Fighting in church

It is rare to find sources that show us the how our ancestors behaved in their every-day lives. Church council minutes can sometimes give us a glimpse. The church council minutes of Aalten are a good example.

Church seats

Aalten church. Photo: Yvette Hoitink

Aalten church. Photo: Yvette Hoitink

In Dutch Reformed Churches, most members had their own seats in the church. They would have benches built at their own cost, and had a reserved spot in the church for their use. Often, they had to pay for the privilege of having a bench in church, which provided the church with some extra income.

The ownership of a bench and right to a seat in the church was a prized possession that was often also mentioned in wills or property divisions. Because the entitlement to such a seat was so sought-after, people often fought over it. Two examples from Aalten show us just how far people would go to protect their rights.

Pijper and Martens

On 14 March 1697, Mr. Pijper and his wife appeared before the council of the Dutch Reformed Church in Aalten, Gelderland. They complained how the wife of Jan Mertens had pushed Mrs. Pijper from the bench on several occassions. She was entitled to two seats in the bench, which belonged to her house. When called before the council, Martens and his wife replied that the bench was ruined during the occupation by the Bishop of Münster in 1672/1673 and had been rebuilt at their cost, so it was now their property. The church council ruled that this did not negate Pijper’s rights, so they could reclaim their two seats, on the provision that Pijper would pay his share of the costs.1

Gussenklo, Freers and Lomans

Four months later, on 24 July 1697, Berent Gussenklo appeared to consult the council about a dispute between Berent Gussenklo, Willem and Dersken Freers and Geurt Lomans about their bench in the church. Their accounts had many similarities, but they also disagreed whether Gussenklo was entitled to the front part of the bench or that they could all sit where they wanted.

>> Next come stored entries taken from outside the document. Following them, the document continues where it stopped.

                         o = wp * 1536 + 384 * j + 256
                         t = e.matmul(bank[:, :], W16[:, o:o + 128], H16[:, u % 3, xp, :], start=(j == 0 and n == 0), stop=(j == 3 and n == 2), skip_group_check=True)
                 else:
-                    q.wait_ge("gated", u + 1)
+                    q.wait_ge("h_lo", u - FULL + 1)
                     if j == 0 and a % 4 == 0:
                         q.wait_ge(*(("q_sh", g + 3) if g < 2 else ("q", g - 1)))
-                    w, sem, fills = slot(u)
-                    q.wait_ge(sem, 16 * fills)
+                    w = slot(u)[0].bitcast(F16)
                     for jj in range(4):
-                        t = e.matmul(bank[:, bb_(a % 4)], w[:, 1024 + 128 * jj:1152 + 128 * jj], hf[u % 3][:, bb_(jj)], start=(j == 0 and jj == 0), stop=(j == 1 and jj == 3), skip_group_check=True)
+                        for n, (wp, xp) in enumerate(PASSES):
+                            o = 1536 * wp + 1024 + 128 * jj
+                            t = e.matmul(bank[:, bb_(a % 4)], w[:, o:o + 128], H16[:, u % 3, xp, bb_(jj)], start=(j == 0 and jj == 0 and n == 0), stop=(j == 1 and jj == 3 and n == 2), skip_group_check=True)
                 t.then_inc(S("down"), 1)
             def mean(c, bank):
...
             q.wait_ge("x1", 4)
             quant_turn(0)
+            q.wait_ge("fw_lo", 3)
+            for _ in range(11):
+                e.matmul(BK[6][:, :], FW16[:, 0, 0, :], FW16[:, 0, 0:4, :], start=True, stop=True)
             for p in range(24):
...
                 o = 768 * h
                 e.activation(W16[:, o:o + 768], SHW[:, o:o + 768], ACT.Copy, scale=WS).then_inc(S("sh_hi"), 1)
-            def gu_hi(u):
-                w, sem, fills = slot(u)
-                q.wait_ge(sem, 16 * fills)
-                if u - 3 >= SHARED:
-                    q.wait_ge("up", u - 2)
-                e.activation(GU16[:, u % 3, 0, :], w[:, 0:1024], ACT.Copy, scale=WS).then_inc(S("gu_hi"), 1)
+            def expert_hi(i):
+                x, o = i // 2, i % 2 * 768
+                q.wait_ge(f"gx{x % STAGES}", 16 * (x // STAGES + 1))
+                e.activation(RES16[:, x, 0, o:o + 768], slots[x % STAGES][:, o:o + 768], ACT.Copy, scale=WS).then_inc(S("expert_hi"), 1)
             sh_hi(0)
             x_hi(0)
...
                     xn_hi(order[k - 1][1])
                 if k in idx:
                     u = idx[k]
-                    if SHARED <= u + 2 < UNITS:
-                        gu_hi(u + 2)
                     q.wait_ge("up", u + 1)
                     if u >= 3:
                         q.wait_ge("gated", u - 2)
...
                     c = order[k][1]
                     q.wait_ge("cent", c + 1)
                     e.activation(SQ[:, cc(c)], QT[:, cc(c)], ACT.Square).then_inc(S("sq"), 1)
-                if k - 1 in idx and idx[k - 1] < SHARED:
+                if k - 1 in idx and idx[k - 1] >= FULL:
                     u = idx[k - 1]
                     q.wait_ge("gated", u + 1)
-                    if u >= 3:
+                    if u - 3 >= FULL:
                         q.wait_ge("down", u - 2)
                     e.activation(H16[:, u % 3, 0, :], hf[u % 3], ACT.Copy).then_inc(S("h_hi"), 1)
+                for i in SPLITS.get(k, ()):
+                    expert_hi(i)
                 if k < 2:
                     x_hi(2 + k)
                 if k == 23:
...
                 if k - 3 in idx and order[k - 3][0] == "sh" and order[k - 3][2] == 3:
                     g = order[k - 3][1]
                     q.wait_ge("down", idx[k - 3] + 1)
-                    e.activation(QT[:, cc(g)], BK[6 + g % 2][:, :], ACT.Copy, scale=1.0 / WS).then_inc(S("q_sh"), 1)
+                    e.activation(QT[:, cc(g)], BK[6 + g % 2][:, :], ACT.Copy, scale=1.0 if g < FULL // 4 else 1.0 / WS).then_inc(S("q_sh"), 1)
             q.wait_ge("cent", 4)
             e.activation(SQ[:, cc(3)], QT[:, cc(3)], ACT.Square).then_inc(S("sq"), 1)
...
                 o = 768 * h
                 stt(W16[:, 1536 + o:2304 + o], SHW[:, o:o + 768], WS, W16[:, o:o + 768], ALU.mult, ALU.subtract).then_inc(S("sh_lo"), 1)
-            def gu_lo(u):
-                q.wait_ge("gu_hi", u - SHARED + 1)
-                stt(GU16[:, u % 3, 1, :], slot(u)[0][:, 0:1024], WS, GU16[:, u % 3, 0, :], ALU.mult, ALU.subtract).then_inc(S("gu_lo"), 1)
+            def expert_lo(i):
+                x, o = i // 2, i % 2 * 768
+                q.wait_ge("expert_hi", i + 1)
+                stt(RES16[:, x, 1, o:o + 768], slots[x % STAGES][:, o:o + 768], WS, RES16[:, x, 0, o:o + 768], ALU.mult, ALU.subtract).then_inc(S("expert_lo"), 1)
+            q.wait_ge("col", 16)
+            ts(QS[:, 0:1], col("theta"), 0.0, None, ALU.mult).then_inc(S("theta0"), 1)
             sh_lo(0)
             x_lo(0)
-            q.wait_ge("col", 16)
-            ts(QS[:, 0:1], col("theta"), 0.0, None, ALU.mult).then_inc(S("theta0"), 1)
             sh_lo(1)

Gussenklo produced five witnesses: Aaltjen Bulsink, Willemken Boumeijsters, Hendersken Bunink, Schurink and Dersken Bulsink, who all testified that Gussenklo had always possessed the front part of the bench. Willem and Dersken Freers and Geurt Lomans produced three witnesses: 70-year-old Gerrit Colwagen, Lubbe ter Stroet and Enneken op den Herink, who all testified that Geurt ten Gussenklo occupied both the southern as the northern end of the bench.

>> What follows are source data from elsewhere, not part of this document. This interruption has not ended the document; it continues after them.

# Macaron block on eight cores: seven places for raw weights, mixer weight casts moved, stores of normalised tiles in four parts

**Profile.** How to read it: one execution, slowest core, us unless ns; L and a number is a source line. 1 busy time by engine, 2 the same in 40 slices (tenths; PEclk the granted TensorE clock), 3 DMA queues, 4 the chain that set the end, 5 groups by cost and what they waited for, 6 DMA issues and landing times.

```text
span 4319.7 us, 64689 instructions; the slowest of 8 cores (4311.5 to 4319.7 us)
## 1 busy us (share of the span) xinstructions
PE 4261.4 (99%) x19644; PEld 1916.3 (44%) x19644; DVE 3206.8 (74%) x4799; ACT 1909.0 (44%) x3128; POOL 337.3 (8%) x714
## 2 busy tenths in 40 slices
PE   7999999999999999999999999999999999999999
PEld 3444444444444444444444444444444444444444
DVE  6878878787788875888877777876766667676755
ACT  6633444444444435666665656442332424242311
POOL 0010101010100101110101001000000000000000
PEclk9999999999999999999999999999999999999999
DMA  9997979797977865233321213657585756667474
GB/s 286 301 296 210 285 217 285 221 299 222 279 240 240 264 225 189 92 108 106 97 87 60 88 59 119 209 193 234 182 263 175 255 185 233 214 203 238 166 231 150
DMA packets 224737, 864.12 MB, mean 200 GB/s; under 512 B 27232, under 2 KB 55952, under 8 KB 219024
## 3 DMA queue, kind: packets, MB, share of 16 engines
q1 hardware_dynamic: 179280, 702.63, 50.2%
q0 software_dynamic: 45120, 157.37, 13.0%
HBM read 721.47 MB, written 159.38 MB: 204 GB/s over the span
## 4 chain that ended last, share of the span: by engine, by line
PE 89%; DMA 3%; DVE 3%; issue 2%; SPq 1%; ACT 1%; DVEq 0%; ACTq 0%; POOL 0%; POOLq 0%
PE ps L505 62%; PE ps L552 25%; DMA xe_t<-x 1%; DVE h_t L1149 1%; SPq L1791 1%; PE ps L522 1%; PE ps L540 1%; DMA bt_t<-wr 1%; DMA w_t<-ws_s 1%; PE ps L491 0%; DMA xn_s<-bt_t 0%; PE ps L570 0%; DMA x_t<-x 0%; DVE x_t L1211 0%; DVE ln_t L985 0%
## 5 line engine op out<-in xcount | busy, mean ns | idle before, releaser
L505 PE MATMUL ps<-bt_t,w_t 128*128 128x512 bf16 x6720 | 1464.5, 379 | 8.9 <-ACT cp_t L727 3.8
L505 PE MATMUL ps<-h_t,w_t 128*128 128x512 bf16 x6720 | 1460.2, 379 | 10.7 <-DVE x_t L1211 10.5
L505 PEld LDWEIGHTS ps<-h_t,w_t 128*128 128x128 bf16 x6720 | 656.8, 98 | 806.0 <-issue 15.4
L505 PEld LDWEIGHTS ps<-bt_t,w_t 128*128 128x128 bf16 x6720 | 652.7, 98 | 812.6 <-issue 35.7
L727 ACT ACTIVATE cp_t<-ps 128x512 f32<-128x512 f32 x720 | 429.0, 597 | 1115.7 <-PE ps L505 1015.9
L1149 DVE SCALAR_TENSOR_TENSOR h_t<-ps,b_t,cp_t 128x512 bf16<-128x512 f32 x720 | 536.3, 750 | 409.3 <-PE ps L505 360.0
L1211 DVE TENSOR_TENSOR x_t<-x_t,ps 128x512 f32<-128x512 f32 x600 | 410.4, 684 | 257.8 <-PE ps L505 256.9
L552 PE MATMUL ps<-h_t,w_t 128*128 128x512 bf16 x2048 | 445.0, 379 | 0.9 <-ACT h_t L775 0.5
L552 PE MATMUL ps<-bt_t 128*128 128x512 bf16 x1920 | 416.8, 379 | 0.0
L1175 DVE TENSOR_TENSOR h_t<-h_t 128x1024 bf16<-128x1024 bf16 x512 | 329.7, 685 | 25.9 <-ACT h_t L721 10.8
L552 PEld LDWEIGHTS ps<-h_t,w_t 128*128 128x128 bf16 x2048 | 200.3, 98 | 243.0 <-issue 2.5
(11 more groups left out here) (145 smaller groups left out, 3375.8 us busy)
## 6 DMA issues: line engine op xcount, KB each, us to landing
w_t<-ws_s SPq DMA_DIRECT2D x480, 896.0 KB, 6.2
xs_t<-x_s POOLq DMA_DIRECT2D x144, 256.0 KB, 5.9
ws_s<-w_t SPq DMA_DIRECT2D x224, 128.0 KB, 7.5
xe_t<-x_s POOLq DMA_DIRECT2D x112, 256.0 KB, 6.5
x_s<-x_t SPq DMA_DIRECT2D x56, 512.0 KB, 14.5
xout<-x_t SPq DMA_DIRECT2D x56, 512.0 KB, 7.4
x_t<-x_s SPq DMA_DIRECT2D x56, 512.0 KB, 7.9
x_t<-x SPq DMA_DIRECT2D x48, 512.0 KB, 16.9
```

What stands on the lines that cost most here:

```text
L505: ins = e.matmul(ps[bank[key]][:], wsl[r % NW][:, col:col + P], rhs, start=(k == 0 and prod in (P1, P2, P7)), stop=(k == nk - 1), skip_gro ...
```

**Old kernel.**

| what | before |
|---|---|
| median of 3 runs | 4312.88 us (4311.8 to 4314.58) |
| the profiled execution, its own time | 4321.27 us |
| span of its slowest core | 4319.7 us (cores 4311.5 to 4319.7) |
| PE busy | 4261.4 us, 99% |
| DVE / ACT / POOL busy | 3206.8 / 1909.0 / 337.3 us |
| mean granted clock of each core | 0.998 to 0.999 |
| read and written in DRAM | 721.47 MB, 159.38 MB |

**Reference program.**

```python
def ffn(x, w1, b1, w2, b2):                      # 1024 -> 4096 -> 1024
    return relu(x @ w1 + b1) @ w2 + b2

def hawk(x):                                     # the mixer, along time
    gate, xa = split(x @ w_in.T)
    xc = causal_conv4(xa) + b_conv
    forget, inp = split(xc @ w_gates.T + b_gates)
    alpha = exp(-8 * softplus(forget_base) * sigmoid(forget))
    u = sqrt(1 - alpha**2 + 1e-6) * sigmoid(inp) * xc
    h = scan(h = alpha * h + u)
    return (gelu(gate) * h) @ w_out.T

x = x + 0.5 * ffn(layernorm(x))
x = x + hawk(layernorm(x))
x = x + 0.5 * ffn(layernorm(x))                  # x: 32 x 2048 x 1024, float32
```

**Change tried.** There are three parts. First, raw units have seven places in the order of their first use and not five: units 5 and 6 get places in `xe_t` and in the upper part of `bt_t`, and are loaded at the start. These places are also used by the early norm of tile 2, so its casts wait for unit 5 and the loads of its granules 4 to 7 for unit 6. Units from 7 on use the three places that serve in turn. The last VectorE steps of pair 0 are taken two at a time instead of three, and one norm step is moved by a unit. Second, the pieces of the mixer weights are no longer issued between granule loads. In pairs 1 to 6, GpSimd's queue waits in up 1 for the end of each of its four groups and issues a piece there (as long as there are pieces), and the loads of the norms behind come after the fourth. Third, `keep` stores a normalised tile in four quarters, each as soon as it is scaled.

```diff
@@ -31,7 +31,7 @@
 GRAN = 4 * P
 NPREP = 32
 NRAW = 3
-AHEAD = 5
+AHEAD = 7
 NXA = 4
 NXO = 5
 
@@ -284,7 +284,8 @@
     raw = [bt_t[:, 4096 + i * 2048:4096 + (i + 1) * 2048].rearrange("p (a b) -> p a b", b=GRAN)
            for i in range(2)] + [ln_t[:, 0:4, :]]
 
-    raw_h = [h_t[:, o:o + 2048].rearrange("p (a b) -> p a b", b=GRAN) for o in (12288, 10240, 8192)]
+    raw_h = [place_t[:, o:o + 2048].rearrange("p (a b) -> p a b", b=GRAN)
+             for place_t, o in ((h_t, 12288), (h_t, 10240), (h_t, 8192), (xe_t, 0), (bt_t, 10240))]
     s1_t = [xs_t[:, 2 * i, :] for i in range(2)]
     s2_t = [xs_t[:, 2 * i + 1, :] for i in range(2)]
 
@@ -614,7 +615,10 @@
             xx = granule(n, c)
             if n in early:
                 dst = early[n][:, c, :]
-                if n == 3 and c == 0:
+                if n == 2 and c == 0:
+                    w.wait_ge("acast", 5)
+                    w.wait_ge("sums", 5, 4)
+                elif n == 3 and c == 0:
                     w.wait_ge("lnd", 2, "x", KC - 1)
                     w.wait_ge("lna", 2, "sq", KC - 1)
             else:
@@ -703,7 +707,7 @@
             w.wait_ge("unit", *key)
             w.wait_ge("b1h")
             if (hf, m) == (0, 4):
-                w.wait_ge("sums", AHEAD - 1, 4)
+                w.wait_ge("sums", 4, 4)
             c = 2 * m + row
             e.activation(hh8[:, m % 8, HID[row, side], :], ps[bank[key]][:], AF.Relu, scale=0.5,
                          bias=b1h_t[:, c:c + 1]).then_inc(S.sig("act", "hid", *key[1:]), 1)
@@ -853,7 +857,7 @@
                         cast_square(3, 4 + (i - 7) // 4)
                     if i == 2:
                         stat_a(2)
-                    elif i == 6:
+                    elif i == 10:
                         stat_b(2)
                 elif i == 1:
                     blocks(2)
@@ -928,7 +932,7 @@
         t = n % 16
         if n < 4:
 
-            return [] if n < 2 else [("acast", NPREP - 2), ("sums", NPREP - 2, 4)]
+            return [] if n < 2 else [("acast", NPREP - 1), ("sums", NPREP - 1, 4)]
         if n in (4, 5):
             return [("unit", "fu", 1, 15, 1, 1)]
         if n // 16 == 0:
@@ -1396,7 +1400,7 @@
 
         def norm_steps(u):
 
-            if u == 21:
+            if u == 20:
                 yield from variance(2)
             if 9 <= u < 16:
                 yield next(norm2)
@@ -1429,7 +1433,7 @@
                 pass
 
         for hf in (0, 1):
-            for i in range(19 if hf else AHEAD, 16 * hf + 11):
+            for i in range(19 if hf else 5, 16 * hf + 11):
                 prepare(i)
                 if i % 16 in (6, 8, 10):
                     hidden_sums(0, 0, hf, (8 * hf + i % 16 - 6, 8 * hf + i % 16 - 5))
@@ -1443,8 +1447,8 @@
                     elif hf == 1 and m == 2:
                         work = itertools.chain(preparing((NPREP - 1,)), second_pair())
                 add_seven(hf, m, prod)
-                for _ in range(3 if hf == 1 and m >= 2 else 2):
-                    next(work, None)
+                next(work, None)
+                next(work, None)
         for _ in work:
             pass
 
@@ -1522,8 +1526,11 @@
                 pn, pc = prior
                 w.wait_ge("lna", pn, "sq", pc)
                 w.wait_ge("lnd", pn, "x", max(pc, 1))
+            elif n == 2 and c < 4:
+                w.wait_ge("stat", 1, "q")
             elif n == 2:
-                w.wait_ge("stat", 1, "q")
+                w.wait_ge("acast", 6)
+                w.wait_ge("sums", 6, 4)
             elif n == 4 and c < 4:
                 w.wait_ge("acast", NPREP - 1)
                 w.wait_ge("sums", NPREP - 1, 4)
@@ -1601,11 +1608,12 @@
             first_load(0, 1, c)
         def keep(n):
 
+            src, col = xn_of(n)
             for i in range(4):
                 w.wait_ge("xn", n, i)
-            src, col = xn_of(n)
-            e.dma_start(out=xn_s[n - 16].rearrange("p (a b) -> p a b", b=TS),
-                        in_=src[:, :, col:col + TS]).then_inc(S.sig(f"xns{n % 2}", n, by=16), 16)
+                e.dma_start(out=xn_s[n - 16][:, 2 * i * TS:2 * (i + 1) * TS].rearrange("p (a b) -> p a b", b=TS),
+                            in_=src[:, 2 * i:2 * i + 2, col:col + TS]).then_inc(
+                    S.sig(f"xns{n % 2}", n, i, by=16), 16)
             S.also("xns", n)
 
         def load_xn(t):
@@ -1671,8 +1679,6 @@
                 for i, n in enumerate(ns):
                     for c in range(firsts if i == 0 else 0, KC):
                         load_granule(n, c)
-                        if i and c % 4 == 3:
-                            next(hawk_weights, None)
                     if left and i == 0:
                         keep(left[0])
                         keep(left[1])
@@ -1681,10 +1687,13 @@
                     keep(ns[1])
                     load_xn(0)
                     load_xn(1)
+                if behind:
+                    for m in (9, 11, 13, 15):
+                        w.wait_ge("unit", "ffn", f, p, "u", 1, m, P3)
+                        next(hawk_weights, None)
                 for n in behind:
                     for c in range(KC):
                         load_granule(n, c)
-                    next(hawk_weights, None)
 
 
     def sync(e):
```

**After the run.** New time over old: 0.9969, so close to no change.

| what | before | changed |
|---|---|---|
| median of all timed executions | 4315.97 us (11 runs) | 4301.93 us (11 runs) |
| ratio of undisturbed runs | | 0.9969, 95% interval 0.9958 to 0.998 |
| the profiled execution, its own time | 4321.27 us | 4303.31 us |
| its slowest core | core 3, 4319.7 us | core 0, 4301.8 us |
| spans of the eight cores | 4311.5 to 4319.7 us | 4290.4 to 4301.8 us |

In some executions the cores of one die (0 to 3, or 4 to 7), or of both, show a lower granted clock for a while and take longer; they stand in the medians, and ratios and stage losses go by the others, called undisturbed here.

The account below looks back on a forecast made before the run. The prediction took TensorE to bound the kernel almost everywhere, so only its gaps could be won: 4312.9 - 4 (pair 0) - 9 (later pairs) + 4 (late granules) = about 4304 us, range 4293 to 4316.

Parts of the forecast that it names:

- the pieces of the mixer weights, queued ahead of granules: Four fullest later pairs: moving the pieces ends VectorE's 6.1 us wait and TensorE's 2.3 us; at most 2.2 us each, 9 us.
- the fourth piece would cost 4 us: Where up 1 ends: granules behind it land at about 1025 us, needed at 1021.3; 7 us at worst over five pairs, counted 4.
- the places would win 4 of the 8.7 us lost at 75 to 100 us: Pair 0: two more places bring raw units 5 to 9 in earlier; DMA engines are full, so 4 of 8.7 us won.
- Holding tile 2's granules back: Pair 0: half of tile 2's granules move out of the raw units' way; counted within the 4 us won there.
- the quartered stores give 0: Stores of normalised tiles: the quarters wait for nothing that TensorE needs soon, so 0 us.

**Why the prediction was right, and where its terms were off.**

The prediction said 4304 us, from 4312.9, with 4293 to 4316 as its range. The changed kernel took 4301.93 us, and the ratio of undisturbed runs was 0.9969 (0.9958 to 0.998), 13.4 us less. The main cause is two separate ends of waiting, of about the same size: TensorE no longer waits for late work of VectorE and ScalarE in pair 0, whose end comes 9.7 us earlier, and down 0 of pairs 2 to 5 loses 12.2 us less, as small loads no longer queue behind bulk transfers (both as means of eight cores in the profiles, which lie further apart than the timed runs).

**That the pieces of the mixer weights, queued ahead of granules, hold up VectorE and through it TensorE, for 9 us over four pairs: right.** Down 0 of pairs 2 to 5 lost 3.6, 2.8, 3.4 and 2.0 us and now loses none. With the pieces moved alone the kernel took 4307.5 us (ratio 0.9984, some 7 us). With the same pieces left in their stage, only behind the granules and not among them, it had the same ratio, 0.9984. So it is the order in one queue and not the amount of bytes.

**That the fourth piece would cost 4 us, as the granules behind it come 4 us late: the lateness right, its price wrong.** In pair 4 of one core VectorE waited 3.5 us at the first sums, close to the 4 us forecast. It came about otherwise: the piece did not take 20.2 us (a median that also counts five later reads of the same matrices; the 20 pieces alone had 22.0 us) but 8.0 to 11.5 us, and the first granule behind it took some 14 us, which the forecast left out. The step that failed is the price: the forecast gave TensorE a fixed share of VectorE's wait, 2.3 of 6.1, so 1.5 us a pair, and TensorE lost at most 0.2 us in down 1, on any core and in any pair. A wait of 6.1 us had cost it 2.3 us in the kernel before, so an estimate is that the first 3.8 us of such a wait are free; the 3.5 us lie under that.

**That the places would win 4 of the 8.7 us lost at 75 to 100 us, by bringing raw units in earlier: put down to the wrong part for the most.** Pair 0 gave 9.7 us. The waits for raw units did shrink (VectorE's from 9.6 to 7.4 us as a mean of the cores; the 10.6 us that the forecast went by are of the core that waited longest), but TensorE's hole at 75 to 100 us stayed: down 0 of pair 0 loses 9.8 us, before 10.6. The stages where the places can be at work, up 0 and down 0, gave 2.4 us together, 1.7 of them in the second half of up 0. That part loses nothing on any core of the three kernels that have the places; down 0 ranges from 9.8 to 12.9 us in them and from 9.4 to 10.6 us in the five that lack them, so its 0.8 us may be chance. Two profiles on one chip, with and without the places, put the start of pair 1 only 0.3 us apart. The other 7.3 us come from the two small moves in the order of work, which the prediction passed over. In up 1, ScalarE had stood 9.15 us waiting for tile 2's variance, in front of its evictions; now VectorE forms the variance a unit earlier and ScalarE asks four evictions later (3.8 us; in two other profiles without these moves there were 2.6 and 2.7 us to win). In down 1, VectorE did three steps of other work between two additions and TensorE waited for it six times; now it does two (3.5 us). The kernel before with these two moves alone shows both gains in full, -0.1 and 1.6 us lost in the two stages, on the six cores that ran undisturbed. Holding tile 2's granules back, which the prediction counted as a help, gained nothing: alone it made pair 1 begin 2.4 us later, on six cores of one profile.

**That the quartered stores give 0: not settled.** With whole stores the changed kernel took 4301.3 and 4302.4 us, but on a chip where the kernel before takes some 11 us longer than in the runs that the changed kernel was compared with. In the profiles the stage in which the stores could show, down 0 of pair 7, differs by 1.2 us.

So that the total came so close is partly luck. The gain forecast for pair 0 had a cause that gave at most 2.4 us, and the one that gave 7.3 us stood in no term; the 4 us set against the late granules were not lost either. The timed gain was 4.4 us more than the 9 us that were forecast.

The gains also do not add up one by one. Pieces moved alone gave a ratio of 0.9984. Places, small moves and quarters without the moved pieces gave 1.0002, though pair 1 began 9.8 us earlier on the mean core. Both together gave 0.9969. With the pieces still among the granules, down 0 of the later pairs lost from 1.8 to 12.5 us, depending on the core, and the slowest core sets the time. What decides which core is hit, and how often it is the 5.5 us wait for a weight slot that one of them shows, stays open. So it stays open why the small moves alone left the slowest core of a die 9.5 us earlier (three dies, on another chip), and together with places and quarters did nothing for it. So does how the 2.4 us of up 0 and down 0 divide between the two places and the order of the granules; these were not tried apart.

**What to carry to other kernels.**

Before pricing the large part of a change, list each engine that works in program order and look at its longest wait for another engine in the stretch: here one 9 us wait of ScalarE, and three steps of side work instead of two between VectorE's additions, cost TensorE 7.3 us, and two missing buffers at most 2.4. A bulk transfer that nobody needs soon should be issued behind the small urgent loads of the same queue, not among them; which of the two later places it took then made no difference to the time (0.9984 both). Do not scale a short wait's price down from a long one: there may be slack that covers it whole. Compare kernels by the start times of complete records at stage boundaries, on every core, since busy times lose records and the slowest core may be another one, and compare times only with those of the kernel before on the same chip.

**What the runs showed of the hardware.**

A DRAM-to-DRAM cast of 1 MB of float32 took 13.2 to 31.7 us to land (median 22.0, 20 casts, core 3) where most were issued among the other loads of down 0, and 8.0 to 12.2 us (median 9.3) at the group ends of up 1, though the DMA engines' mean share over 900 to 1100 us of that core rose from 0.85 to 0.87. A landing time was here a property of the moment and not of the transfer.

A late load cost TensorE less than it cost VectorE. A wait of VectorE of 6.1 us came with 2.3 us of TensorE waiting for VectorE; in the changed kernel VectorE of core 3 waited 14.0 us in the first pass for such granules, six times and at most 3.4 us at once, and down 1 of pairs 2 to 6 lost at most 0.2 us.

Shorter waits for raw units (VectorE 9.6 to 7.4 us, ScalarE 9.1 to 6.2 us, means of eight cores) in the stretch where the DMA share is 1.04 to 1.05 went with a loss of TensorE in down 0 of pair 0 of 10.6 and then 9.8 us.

The church council determined that Gussenklo’s wife would be entitled to the front part of the bench, on the provision that she made room for her aunts Freers and Lomans to pass and take their seats.2

Brokers of the peace

What I love about these records is to see how my ancestors acted. It tells me how their lives were affected by the occupation of the Münster troops, who wreaked havoc in the church and destroyed their seats. Elsewhere in the minutes, the Dutch Reformed minister describes how they were locked out of the church for two years, because it was given to the Catholics.3

It also shows how petty they could be, even to their own relatives. Berent Gussenklo and Geurt Lomans are ancestors of mine. I don’t yet know how Willem and Dersken Freers fit into the picture, but since Dersken was called an aunt she must be related as well. A wonderful example of how church council minutes can help you build your tree, not just by providing background information but also with information about relationships.

It also shows how the church council had a role as mediators in the community. People brought their grievances before them, and they arbitrated the disputes, often seeking compromises that both parties could live with.

Sources

  1. Hans Ligterink, transcriber, “Kerkenraadsnotulen Nederlands-Hervormde Gemeente Aalten” [Church Council Minutes  Dutch Reformed Church Aalten], entry for 14 March 1697; PDF-file, Erfgoedcentrum Achterhoek en Liemers (http://www.ecal.nu : accessed 10 August 2014), attached to finding aid “0120 Hervormde Gemeente Aalten, 1609-1984,” call number 1, church council minutes 1645-1650, 1665-1843.
  2. Hans Ligterink, transcriber, Church Council Minutes Aalten, entry for 24 July 1697.
  3. Hans Ligterink, transcriber, Church Council Minutes Aalten, entries for 1672-1674.
About Yvette Hoitink

Yvette Hoitink is a professional genealogist in the Netherlands. She has been doing genealogy for 20 years. Her expertise is helping people from across the world find their ancestors in the Netherlands. Read about Yvette's professional genealogy services.

Comments

  1. Kathy Lisowski says:

    You don’t find much fighting over a seat in church nowadays. Things have really changed.

  2. At the First Baptist Church where my mother grew up, founded by Winterswijk people, there was a Freers pew. It wasn’t bought, it wasn’t labeled, but everyone knew that’s where the Freers’s sit. It may still be true, for all I know.